To properly initialize the configuration required for utilizing the tokenization feature, users are advised to execute the provided SQL script, "create-token-table.sql", accessible via the DataSource GUI button. The masking and data tokenization feature works fully in proxy mode (In the SQLServer this feature supports only numeric and string values - excluding uniqueidentifier type). In JDBC mode (e.g. oracle) will only work for String values.

Before using the tokenization feature, please contact Heimdall support, to adjust the setup with specific requirements, helping to avoid potential slowdowns in performance.

When configuring masking and tokenization for a same column, only the masking will be performed.

Additional examples of using response rules

Create two rules, one for the "honey token" alert and one for delete row that will delete that honey token, so that the final user only sees the alert but not the "honey token" data. The number of rows and their size would be computed after that operation, so from the perspective of the user (who doesn't have access to the HeimdallData Centrall Management console ) they wouldn't know that any "honey token" was queried.

When working with application like DBeaver, we need to load a lot of data at startup, including all the tables, even if we need only a few of them.

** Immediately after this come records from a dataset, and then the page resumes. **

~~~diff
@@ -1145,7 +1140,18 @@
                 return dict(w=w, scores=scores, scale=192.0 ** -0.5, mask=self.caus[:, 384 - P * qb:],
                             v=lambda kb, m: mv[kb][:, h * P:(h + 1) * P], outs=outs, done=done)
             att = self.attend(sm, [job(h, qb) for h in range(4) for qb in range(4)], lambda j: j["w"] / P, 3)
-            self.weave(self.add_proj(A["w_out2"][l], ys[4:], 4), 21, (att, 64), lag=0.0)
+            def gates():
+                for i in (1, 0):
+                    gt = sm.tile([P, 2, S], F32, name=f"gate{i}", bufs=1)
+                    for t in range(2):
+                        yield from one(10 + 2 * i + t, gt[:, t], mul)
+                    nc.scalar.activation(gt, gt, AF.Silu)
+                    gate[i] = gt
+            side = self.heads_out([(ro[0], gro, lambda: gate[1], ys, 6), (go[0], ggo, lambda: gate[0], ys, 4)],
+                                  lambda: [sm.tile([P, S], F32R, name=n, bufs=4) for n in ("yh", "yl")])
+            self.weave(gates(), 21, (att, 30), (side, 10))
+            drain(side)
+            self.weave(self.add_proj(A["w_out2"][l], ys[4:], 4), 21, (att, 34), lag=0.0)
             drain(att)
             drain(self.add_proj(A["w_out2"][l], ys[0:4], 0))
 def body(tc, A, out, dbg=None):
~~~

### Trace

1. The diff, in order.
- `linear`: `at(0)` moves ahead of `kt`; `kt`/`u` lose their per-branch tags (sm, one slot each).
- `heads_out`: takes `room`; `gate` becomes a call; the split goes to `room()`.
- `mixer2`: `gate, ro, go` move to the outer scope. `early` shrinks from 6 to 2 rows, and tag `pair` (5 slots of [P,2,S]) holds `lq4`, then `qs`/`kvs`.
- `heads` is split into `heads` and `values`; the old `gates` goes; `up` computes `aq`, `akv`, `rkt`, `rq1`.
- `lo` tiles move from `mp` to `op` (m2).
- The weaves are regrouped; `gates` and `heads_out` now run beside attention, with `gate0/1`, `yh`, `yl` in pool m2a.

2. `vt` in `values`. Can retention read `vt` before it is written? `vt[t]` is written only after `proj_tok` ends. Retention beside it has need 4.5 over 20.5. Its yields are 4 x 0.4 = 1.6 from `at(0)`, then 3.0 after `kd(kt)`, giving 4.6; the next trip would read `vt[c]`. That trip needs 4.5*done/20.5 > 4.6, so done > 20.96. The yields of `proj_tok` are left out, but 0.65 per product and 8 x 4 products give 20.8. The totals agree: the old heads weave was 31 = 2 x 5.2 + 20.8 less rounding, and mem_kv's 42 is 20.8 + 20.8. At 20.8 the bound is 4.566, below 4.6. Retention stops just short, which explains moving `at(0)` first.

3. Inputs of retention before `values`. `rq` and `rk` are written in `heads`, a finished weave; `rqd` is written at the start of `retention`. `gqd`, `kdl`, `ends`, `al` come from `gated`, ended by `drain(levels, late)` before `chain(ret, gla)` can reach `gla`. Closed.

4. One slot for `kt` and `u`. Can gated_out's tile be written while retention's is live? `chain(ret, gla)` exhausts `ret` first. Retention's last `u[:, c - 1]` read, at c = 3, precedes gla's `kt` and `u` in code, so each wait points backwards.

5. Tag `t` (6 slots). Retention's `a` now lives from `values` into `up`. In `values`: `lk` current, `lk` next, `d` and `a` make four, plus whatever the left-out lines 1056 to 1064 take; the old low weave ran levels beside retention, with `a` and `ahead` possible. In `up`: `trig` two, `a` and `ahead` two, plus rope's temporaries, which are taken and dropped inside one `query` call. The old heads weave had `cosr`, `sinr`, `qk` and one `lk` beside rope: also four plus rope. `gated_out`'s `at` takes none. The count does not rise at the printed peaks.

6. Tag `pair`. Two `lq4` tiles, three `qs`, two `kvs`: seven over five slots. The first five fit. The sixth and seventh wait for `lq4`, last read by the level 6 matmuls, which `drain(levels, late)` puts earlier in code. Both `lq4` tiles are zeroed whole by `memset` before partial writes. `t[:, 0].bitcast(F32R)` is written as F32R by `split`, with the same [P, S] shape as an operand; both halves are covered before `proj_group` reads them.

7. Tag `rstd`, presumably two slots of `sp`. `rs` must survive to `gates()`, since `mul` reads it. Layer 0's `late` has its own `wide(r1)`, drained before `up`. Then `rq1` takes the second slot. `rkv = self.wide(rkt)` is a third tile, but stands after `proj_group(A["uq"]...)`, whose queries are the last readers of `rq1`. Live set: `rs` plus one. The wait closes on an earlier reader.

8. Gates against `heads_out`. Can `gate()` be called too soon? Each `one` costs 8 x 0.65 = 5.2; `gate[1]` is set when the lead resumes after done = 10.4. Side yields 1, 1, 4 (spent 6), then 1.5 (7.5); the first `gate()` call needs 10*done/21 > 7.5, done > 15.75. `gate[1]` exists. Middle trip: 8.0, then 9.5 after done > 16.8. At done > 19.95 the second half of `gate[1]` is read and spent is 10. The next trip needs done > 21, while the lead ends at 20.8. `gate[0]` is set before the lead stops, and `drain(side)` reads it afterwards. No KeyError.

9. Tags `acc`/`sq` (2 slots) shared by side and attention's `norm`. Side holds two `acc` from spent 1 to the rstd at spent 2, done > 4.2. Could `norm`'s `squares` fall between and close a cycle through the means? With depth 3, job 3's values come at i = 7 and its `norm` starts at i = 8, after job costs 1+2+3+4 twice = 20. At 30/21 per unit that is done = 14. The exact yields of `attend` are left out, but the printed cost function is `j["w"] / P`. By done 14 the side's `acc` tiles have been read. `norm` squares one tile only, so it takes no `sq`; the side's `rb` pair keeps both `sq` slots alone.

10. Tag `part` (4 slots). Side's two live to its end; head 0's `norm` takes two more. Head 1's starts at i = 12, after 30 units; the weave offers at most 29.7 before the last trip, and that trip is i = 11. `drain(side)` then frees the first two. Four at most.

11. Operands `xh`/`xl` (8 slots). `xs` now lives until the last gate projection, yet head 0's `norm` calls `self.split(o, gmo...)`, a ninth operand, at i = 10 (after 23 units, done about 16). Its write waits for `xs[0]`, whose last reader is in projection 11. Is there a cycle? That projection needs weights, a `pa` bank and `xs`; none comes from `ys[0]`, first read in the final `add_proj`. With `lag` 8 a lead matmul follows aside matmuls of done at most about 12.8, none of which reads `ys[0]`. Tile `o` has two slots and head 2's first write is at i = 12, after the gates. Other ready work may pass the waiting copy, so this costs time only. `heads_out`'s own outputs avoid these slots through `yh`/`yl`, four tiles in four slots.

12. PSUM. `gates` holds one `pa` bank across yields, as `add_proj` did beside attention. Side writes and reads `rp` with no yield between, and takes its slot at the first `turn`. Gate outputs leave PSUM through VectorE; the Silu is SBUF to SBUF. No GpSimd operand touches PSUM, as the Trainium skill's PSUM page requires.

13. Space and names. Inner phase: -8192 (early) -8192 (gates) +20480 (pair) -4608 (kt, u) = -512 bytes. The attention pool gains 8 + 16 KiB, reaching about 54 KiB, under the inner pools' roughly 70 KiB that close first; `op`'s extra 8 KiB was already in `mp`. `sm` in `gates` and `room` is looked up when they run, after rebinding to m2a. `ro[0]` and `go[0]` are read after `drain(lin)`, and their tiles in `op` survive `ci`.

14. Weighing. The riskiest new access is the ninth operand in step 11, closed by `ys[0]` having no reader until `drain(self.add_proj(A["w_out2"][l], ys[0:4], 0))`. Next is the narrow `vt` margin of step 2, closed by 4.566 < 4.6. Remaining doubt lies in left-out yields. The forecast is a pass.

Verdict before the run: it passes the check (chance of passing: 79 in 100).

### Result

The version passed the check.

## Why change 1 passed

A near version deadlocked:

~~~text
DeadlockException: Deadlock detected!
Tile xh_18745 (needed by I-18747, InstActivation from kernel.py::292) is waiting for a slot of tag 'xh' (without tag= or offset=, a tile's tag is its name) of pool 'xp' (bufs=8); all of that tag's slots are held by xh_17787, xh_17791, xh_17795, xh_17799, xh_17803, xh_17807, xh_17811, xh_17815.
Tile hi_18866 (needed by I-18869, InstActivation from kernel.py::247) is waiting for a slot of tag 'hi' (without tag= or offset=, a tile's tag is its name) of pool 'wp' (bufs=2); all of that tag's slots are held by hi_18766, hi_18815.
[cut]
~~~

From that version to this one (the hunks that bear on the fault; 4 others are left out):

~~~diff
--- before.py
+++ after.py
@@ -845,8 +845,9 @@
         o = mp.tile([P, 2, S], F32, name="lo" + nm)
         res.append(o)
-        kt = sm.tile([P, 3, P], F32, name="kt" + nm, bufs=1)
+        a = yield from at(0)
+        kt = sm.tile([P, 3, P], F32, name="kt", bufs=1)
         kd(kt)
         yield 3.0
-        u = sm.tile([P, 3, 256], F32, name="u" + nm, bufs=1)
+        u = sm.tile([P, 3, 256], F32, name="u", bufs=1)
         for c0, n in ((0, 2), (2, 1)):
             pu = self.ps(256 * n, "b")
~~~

We can use Delete Row rule, to edit the metadata results from information schema so that all unnecessary tables/partitions are removed from the metadata, greatly reducing amount of data load to DBeaver, and improving boot time for users.

For example, you can create a response rule configuration, where the first rule has the 'Delete Row' action using 'Column Name Regex' as 'tables:pg_database' & 'columns:datname' and using 'Column Row Regex' as 'notMatch:${catalog}' to delete all rows except those containing the database you are connecting, so on initial connection all databases except ${catalog} will be hidden. The second rule has the 'Mask Row' action using 'Column Name Regex' as 'tables:gp_settings,gp_stat_activity' and replace with * each character of data, so all data in both tables will be masked.